DRIVERS who listen to cellphone conversations are distracted even if they don’t talk, exhibiting similar behavior as people who have been drinking, authors of a new study said.
Conducted at the Center for Cognitive Brain Imaging at Carnegie Mellon University in Pittsburgh, the study used brain imaging to document that when driving and listening, activity in the parietal lobe, the portion of the brain associated with driving, was reduced by 37 percent.
Using a driving simulator, 29 volunteers steered a car along a virtual winding road at a fixed, challenging speed while inside an MRI brain scanner. Participants were tested while undisturbed or while deciding whether a sentence they heard was true or false.
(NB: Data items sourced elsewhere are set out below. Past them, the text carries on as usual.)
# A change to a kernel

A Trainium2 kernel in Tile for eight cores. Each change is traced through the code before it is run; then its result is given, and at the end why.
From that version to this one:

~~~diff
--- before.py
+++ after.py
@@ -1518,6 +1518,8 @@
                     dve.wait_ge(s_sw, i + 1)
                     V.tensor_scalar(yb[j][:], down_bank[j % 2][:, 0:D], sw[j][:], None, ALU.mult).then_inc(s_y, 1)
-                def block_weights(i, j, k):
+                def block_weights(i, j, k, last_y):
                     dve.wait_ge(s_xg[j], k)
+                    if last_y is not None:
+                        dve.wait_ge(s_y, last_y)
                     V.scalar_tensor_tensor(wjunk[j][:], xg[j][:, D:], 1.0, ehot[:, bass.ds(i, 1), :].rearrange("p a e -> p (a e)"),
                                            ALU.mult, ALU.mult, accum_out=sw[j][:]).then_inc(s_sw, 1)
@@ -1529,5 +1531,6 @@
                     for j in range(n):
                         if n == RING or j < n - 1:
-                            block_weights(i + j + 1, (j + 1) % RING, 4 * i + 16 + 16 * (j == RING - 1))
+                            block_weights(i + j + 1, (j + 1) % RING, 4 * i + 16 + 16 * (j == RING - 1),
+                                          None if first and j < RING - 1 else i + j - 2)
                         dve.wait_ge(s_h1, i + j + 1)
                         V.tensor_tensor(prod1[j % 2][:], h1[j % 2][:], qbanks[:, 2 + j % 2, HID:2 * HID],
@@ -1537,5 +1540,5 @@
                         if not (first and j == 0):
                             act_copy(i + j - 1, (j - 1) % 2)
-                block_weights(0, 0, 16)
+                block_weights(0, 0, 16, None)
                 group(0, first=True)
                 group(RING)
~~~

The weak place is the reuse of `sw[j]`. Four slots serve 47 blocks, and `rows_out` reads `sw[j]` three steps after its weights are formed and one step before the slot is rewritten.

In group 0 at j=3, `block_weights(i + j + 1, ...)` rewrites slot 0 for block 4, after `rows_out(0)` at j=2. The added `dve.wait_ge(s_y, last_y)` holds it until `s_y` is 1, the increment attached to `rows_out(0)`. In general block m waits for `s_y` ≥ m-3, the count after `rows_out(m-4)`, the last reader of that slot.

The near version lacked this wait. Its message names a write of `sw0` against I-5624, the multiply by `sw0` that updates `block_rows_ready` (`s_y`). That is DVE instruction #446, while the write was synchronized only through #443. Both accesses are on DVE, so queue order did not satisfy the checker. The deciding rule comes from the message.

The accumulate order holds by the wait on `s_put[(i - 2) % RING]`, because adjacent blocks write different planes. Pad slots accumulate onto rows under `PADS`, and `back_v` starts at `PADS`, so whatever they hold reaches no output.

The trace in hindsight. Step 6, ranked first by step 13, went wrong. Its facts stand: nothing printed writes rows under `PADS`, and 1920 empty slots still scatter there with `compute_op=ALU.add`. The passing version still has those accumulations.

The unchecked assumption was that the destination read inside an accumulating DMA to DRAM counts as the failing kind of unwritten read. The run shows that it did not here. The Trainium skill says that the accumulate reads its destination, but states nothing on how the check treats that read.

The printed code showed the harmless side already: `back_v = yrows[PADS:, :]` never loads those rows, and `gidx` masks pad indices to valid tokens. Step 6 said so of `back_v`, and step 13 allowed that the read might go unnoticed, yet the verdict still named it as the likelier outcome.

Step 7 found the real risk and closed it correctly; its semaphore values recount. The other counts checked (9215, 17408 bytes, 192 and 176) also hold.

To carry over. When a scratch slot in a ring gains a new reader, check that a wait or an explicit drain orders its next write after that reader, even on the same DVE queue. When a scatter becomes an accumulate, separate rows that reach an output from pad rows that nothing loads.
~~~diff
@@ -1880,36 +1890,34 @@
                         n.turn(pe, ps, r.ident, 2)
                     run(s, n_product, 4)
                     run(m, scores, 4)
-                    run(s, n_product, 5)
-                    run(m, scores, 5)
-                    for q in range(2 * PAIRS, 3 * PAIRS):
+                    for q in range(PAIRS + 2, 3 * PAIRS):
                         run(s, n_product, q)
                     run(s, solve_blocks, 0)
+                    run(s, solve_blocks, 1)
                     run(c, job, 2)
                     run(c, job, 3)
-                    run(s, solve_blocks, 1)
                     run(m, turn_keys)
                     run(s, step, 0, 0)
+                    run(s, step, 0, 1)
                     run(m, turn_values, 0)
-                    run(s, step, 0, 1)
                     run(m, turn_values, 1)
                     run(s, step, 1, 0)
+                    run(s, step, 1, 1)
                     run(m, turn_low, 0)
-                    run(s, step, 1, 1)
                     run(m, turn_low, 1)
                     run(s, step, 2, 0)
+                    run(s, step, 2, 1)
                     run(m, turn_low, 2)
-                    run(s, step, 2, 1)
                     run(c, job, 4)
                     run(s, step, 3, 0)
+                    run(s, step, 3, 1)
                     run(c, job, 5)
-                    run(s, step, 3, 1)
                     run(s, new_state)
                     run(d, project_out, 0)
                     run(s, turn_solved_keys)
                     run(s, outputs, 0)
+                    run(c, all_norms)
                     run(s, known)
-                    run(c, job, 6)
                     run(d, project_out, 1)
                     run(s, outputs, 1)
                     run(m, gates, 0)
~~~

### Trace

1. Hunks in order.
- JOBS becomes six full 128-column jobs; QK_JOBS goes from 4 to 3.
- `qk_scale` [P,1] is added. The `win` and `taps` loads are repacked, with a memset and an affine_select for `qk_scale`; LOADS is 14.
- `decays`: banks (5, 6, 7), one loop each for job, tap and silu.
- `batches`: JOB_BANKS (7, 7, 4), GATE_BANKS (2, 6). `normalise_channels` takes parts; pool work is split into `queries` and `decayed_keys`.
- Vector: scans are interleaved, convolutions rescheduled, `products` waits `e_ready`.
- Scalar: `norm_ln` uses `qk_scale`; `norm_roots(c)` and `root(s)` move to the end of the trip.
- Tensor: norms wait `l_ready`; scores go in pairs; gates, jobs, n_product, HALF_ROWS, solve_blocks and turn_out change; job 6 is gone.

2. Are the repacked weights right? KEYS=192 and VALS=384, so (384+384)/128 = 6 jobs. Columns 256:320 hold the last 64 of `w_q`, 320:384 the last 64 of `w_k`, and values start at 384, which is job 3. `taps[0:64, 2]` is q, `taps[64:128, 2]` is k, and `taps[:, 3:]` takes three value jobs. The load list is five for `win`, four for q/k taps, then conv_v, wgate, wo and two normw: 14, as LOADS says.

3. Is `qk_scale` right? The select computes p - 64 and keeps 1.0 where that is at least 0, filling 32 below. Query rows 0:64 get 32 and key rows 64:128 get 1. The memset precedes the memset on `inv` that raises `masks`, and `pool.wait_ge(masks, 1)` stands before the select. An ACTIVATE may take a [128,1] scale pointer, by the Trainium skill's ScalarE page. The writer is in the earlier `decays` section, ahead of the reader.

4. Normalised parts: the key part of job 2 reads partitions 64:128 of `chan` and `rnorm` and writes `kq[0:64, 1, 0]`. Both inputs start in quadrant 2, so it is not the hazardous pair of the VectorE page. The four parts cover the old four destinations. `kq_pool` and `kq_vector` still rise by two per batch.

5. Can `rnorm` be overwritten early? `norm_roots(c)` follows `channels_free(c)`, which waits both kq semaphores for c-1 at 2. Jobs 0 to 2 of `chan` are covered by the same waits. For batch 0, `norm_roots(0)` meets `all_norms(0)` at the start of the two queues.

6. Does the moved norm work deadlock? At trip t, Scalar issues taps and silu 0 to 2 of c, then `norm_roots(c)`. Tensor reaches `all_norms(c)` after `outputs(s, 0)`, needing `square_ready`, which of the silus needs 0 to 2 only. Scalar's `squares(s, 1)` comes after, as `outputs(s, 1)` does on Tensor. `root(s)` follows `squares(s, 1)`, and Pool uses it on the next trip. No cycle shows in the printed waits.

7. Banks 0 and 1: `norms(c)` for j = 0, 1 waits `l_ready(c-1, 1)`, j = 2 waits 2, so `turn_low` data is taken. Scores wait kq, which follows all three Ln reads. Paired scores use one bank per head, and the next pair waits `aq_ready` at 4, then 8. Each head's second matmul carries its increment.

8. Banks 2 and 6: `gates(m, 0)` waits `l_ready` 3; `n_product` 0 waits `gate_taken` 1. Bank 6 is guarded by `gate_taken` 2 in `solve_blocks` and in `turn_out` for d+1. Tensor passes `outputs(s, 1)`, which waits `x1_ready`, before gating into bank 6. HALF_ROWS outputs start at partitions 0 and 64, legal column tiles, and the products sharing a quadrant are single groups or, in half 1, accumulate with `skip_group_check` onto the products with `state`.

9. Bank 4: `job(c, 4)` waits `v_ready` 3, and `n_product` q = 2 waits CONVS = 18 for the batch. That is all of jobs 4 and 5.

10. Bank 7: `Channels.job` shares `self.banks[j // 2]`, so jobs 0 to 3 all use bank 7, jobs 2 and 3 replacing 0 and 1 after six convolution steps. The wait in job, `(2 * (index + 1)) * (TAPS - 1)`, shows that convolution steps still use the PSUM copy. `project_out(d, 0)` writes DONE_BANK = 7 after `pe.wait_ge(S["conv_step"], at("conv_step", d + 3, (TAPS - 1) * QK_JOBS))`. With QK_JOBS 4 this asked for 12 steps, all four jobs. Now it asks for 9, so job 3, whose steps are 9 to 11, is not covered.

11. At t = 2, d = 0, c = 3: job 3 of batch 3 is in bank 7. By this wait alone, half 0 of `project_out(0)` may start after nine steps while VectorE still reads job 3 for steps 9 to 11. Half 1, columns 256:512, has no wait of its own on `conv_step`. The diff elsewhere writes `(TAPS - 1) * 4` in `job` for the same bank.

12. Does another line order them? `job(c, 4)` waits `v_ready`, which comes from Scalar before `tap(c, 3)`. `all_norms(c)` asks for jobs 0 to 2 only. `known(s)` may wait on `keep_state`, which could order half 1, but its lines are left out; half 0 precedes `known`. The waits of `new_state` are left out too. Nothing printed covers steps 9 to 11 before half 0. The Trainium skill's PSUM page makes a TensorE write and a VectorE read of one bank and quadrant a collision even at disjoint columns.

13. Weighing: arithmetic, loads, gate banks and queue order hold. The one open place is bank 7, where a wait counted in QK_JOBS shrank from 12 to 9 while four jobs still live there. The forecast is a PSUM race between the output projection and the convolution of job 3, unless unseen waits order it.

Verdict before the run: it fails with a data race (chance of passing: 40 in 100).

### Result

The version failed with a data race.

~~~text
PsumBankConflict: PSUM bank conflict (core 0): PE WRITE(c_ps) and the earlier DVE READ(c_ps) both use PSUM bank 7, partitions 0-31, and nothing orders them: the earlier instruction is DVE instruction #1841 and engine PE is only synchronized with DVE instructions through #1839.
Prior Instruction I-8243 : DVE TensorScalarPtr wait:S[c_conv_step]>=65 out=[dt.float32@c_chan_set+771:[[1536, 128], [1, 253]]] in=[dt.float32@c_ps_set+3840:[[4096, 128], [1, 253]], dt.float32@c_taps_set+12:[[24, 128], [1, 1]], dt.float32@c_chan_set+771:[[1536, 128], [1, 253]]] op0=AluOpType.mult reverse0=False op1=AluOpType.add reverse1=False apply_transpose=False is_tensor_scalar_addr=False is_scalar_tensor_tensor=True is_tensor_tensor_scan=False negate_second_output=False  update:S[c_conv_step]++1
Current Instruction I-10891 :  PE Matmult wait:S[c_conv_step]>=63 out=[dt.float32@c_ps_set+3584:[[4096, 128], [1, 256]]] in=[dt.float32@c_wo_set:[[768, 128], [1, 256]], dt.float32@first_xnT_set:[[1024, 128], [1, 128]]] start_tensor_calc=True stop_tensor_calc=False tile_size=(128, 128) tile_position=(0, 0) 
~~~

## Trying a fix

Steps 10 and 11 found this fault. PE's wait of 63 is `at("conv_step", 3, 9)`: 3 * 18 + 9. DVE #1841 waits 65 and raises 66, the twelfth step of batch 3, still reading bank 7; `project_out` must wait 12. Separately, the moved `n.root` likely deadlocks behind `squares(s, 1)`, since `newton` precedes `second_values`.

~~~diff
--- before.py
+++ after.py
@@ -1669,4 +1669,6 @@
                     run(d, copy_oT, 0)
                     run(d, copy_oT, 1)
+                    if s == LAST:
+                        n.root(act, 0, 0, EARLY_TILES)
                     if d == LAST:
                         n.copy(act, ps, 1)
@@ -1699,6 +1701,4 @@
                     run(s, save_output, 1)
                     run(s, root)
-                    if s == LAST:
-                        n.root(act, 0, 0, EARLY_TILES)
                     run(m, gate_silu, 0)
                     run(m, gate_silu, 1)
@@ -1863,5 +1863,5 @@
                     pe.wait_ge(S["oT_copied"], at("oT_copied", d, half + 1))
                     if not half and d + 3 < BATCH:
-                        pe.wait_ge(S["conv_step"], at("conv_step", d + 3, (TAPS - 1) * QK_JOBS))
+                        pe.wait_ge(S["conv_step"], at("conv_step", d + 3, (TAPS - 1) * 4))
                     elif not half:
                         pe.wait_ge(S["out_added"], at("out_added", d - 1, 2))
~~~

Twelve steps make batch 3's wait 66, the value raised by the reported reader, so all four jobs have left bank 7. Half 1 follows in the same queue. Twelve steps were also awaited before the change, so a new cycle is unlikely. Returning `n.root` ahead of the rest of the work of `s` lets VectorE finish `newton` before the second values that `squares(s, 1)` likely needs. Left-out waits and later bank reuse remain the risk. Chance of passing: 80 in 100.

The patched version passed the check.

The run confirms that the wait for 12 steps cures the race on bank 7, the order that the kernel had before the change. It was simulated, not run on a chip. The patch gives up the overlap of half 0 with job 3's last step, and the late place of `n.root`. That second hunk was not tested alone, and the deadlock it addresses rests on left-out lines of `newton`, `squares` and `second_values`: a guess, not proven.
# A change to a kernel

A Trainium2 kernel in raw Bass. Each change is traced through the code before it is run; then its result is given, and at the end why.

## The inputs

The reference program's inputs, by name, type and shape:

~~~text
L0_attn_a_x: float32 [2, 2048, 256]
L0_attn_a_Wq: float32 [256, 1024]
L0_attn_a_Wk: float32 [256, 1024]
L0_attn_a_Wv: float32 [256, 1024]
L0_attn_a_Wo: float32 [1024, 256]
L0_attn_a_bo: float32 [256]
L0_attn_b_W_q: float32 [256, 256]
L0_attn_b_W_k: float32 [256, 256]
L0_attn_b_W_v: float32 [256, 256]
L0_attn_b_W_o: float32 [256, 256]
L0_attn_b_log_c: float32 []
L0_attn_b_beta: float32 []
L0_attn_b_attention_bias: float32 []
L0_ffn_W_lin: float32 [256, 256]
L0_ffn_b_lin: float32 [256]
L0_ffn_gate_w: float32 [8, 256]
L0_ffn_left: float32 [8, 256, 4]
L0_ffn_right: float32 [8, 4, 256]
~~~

When listening was involved, more lane errors were committed, such as hitting simulated guardrails and weaving out of lanes, similar to behavior that occurs while under the influence of alcohol.
The findings were reported in February in the journal Brain Research.
Marcel Just, a cognitive neuroscientist and the center’s director, said the process of listening to spoken language requires more mental effort than is apparent.
“The brain comprehends language without much strategic control,” he said. “It goes into the brain and gets worked on; you can’t stop it once it gets in.”
Additionally, there is a false sense that a driver is not doing anything, but the combined demands can be misleading.
“The human brain isn’t really geared to process many streams of information at a time,” Dr. Just said. And listening to a cellphone may be more distracting than chatting with a passenger, who would most likely sense challenging driving situations and stop talking. Because of this, he said, making cellphones hands-free or voice-activated is not sufficient in eliminating distractions.